Task directions - Pull each line holding "diag" out of the entries below.

┌──

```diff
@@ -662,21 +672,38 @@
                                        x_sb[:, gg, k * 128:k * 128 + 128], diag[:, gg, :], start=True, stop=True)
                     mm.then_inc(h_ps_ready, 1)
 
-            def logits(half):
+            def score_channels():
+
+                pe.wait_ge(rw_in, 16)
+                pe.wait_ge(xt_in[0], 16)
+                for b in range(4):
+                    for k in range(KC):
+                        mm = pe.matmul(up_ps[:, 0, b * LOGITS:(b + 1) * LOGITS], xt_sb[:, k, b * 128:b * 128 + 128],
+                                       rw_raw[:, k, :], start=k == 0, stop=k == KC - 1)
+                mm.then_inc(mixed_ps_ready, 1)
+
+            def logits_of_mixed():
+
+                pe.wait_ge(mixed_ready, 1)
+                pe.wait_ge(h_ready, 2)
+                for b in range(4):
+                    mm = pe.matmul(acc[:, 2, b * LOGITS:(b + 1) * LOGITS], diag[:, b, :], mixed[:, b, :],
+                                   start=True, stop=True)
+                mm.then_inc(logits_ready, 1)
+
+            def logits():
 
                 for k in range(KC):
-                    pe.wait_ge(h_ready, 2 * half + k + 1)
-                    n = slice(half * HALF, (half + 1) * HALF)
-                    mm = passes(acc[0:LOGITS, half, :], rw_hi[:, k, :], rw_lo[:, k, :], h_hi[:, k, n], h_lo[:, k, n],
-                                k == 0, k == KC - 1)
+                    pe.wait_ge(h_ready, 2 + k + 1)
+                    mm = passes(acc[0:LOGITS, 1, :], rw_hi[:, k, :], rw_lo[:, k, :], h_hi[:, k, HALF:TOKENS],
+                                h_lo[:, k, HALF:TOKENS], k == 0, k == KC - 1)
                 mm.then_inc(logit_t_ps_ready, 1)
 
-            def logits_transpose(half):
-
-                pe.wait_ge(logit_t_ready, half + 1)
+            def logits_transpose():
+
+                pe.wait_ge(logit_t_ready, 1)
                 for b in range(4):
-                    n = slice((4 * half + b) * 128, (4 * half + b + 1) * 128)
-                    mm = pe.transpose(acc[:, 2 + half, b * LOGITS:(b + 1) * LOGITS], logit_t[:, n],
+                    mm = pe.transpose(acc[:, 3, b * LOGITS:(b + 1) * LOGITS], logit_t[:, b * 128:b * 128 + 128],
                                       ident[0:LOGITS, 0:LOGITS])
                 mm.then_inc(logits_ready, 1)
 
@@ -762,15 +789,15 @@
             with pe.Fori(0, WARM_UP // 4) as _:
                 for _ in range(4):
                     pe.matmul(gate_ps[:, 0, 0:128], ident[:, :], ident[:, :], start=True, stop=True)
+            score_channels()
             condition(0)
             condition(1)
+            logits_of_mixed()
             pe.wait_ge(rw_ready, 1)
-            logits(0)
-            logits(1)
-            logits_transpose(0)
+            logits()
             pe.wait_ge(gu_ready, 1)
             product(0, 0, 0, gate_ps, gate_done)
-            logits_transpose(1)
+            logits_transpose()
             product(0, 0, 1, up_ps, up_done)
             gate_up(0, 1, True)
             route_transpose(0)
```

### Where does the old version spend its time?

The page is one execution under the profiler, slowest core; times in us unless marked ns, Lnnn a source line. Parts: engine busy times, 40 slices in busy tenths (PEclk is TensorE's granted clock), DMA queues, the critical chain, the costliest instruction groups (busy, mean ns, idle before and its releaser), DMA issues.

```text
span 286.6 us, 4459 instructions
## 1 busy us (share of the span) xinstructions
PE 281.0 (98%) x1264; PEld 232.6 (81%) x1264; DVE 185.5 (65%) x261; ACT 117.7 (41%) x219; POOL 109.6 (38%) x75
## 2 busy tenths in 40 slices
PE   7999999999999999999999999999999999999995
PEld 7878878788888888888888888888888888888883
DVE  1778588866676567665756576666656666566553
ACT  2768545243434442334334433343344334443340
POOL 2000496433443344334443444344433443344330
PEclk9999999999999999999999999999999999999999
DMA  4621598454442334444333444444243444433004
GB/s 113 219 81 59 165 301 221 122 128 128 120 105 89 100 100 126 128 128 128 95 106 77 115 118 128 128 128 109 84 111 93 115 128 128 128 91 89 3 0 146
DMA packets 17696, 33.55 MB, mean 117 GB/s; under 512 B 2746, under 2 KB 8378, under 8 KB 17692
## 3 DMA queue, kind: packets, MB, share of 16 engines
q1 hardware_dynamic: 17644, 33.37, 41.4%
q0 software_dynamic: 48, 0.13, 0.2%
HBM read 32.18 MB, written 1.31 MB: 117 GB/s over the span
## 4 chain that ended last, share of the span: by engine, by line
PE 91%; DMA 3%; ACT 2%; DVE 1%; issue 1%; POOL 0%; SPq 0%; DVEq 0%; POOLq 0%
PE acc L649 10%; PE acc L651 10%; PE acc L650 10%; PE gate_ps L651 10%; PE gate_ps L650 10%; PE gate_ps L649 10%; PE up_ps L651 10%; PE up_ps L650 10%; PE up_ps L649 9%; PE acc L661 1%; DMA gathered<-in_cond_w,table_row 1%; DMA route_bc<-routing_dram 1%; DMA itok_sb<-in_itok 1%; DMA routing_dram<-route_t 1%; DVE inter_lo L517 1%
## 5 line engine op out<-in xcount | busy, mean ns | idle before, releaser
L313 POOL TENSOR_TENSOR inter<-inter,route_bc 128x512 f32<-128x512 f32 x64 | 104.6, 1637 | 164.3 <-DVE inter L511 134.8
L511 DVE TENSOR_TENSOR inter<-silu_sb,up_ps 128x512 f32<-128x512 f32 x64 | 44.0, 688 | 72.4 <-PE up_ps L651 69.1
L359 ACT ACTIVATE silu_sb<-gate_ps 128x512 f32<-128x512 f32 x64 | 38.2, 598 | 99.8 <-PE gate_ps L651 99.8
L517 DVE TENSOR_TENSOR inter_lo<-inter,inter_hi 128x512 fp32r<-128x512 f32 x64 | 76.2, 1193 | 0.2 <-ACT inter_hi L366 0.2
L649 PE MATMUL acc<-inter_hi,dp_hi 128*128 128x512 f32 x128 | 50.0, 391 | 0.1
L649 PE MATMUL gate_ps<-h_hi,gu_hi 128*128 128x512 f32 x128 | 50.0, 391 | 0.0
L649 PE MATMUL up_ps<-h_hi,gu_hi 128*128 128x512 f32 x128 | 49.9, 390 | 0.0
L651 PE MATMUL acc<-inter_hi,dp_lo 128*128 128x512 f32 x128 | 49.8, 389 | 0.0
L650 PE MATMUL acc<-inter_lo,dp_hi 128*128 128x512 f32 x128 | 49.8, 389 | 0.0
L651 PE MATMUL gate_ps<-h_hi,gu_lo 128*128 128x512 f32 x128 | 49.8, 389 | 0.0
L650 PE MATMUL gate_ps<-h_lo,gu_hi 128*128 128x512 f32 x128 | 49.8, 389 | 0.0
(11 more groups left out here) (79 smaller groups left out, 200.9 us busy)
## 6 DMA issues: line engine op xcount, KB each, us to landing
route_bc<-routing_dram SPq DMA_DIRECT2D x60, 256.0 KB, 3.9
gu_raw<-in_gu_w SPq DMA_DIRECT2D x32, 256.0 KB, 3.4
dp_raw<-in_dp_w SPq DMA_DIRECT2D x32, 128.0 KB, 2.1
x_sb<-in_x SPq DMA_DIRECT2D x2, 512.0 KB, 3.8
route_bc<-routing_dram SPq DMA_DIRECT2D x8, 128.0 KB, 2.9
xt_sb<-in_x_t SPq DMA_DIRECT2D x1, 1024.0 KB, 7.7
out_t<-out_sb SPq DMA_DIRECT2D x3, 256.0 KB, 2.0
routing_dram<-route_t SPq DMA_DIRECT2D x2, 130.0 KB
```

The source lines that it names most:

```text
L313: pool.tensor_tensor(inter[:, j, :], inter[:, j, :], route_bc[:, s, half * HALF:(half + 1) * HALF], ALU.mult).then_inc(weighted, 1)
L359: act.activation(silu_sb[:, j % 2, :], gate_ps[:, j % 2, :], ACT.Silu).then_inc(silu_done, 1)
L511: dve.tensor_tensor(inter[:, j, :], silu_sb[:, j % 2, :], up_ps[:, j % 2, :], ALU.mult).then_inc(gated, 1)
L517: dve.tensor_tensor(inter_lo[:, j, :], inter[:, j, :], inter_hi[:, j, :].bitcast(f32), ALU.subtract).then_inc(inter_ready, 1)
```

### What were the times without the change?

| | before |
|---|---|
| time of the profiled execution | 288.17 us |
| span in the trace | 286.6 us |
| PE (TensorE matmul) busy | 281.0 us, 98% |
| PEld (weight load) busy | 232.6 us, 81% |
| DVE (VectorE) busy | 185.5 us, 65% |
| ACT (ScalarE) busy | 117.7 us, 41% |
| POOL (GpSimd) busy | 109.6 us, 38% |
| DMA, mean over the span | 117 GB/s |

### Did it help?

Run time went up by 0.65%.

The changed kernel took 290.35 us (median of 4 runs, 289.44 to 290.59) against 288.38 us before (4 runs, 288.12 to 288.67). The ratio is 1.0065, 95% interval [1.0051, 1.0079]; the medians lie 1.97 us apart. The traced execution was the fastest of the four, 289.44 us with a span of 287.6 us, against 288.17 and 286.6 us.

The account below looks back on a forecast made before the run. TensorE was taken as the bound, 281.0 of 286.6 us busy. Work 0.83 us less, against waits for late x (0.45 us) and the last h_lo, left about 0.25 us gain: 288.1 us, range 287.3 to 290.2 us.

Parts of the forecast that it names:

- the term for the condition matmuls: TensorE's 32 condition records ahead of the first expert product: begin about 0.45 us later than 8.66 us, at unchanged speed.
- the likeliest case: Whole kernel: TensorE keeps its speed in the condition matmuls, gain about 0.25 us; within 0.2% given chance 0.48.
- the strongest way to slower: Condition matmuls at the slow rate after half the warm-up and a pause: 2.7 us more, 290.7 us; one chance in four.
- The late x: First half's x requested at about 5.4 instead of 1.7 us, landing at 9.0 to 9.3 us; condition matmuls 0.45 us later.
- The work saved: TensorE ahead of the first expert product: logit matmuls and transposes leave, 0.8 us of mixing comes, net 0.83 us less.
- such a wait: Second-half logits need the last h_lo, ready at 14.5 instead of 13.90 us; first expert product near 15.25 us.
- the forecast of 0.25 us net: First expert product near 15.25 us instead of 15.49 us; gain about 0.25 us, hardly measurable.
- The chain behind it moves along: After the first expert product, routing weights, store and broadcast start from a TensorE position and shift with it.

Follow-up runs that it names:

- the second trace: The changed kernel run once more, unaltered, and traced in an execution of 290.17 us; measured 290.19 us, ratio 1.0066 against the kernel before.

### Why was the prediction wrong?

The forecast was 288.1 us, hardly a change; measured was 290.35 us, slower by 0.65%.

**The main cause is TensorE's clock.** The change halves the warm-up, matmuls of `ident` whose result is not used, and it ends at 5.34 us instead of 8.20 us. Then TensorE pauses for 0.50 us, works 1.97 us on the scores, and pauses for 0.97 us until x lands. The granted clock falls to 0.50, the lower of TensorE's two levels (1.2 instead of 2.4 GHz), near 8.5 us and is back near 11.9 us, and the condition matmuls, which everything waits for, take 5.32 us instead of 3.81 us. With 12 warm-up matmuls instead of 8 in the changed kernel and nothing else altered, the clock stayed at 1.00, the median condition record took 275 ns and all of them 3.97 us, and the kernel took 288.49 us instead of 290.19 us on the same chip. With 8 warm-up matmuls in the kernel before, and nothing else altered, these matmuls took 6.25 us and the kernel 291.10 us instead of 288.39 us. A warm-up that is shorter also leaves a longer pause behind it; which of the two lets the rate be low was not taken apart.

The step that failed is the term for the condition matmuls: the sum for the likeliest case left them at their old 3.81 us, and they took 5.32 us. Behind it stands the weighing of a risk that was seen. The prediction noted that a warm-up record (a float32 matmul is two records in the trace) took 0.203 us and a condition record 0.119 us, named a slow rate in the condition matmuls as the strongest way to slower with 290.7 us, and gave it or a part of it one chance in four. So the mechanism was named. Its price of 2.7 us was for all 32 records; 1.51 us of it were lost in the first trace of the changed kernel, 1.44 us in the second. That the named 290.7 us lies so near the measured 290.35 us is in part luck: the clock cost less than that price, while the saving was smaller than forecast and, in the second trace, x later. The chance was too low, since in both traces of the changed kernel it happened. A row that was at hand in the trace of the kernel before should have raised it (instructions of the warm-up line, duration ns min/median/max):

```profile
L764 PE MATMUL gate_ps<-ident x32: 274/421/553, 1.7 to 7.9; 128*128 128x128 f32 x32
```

└──

Problem solution -
                                        x_sb[:, gg, k * 128:k * 128 + 128], diag[:, gg, :], start=True, stop=True)
+                    mm = pe.matmul(acc[:, 2, b * LOGITS:(b + 1) * LOGITS], diag[:, b, :], mixed[:, b, :],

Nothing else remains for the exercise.